To do this, you can remove the Evaluate Model, drag the Select Columns in Dataset item and connect it with the Score Model. The image below shows how it should be:
Now click on Select Columns in Dataset, go to Properties and click on Launch column selector button. On the left, click on With Rules and No Columns. Select Include, column names and enter the Scored Labels column name.
Confirm the column name and then click on Run. We finished our training experiment for total UPDRS prediction!
Converting to predictive experiment
Before deploying the web service, it is necessary to convert the training experiment to a predictive experiment. This convertion will add some items, as Web service input and Weeb service output, and remove unnecessary items. Click on Set Up Web Service, then Predictive Web Service [Recommended].
It will automatically convert your training experiment to a predictive experiment, so users can send data to your model and receive your model's predictions. For more information about experiment convertion, see Convert a Machine Learning training experiment to a predictive experiment.
Now Run your predictive experiment. By default, the Web service input item will set all columns of the dataset as input parameters. As we don't want total UPDRS as input (because the prediction have to be an output), we need to change input parameters. Drag a Select Columns in Dataset item, connect it with the Import Data and connect its output port with the right input port of Score Model.
Click on Select Columns in Dataset, go to Properties and click on Launch column selector button. On the left, click on With Rules and All Columns. Select Exclude, column names and enter the total_UPDRS column name. After confirming the column name, click on Run.
If you want to change the Scored Labels column name as output, you can use the Edit Metadata item. Drag and connect it between the Score Model and Web service output.
On Properties, click on Launch column selector button. On With Rules select No Columns, then select Include, column names and enter the Scored Labels column name. Click on the confirm button.
Now click on the Edit Metadata item, go to Properties and enter the output name that you desire in New column names field. Then, click on Run.
Deploying the Machine Learning Web Service
Click on Deploy Web Service and then select Deploy Web Service [New] Preview.
A new page will open and you need to provide a web service name and a price plan. There is a free plan option if you intend to use the web service just for tests. Then, click on Deploy button.
Let's test if the web service is running as expected? When the deploy is complete, a new page will open and you can click on Test Web Service.
Enter the input values and then click on Test Request-Response button.
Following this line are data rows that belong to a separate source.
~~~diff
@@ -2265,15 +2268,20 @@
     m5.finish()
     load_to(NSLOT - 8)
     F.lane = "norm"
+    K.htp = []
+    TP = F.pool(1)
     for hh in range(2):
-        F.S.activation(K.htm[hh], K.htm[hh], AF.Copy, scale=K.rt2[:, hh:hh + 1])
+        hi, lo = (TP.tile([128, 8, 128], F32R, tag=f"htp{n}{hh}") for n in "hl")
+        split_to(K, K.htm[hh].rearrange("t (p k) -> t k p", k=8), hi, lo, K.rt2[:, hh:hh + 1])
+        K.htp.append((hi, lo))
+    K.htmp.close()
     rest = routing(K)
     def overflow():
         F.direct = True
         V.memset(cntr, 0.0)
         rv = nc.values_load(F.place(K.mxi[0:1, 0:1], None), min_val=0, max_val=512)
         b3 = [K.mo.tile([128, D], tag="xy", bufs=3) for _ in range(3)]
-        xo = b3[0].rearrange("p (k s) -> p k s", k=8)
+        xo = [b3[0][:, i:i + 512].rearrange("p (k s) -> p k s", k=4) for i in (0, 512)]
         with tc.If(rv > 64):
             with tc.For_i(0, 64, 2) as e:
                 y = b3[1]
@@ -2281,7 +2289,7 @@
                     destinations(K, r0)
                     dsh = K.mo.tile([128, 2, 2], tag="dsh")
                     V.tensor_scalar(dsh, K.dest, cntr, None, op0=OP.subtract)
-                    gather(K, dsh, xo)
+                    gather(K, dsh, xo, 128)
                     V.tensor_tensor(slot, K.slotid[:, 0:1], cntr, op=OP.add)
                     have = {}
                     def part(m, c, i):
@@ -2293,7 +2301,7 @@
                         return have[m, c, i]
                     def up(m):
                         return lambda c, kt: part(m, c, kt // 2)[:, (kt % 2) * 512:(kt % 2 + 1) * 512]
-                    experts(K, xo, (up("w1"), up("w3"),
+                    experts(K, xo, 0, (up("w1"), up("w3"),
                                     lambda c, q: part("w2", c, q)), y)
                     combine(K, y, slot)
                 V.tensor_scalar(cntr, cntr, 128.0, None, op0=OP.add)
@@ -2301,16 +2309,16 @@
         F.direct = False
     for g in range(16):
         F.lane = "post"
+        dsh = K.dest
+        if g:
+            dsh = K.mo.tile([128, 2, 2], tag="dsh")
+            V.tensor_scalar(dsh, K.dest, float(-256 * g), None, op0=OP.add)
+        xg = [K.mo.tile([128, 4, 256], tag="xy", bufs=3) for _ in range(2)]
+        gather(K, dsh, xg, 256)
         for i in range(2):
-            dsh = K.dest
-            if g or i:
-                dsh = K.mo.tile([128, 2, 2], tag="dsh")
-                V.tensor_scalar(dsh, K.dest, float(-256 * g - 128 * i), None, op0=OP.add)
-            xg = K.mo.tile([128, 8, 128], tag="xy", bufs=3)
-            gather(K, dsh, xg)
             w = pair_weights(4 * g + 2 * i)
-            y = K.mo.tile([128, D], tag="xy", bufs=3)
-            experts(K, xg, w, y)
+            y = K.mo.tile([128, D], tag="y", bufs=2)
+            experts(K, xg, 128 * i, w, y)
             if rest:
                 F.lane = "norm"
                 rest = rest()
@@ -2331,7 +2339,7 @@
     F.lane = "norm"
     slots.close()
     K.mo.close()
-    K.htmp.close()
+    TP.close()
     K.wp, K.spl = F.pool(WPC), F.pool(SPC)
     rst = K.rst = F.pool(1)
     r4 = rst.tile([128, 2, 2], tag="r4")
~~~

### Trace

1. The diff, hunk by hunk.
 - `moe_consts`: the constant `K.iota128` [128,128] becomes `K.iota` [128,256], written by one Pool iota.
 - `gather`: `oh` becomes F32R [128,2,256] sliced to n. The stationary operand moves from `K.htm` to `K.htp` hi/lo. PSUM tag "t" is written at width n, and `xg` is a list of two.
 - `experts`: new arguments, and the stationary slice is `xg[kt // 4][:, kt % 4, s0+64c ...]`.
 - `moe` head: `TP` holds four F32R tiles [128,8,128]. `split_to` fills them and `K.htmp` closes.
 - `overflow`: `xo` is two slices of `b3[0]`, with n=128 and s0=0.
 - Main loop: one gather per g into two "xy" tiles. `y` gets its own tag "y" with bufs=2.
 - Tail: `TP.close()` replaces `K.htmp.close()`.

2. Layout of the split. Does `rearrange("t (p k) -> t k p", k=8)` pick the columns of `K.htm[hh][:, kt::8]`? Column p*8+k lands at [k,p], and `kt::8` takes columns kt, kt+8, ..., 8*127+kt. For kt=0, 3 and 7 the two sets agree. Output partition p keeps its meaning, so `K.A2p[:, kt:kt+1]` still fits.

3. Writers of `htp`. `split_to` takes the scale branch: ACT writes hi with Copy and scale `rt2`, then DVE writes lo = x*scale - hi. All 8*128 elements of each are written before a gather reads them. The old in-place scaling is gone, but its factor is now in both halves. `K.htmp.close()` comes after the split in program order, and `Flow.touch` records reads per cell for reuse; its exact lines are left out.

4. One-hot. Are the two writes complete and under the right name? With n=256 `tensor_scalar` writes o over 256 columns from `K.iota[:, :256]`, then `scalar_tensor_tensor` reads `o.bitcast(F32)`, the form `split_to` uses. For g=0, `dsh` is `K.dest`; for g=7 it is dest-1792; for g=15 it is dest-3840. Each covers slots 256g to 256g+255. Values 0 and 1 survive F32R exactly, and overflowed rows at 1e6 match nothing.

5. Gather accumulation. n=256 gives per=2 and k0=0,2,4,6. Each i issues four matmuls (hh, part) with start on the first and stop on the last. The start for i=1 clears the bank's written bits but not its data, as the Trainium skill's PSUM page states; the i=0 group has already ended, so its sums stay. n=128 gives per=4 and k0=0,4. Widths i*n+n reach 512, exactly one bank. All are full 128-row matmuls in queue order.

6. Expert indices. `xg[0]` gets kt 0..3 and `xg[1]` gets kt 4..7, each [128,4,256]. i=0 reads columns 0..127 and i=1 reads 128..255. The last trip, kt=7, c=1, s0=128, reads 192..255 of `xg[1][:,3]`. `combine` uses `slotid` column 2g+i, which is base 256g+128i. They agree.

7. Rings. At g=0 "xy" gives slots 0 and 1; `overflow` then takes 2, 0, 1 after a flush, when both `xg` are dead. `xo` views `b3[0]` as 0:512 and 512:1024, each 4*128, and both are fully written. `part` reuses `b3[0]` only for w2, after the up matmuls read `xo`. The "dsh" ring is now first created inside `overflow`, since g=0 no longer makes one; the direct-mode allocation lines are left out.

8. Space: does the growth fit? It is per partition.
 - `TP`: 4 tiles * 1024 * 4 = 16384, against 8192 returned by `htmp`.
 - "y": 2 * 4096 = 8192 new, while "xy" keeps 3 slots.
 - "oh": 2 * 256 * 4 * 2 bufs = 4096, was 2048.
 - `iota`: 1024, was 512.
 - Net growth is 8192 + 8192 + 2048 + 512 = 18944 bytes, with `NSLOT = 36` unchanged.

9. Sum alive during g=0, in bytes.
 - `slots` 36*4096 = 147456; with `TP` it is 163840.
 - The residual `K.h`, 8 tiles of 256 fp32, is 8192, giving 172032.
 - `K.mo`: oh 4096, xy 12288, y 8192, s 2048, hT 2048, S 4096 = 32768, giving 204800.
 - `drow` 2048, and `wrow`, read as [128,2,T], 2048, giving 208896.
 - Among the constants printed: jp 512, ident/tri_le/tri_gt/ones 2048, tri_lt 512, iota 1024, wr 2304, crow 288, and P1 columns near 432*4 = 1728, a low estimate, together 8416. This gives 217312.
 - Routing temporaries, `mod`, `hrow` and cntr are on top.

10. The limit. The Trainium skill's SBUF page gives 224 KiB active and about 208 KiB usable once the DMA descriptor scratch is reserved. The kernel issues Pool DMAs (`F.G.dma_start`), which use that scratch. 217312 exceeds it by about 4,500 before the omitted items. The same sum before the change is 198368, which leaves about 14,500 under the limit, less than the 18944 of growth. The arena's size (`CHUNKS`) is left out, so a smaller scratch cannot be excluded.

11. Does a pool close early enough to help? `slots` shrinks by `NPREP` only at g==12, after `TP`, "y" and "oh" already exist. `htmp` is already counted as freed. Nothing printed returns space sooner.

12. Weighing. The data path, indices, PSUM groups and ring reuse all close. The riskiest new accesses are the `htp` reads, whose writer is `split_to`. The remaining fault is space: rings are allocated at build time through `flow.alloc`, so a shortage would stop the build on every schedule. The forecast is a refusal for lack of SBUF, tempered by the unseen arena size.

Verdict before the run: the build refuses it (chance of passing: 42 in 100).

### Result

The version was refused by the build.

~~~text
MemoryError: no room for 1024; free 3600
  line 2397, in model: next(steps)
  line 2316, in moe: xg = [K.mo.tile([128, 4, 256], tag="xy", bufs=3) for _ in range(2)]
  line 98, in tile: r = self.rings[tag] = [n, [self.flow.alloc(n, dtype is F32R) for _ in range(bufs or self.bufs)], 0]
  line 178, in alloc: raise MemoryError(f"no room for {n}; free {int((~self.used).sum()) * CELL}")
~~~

The web service is working! On the right side you can see the predicted outcome. If you want to integrate the web service with your C#, Python or R application you can click on Consume tab and go to Sample Code section.
Conclusion
As we could see, Azure Machine Learning can be applied in a lot of different scenarios. For predictive analytics, the biggest challenge is defining what learning algorithm you should use and what data are relevant to solve the problem. Dragging items are very intuitive and you don't necessarily need to write code for simple tasks.
In few minutes you can create an amazing predictive analytics solution using the power of cloud computing. Embrace the digital transformation!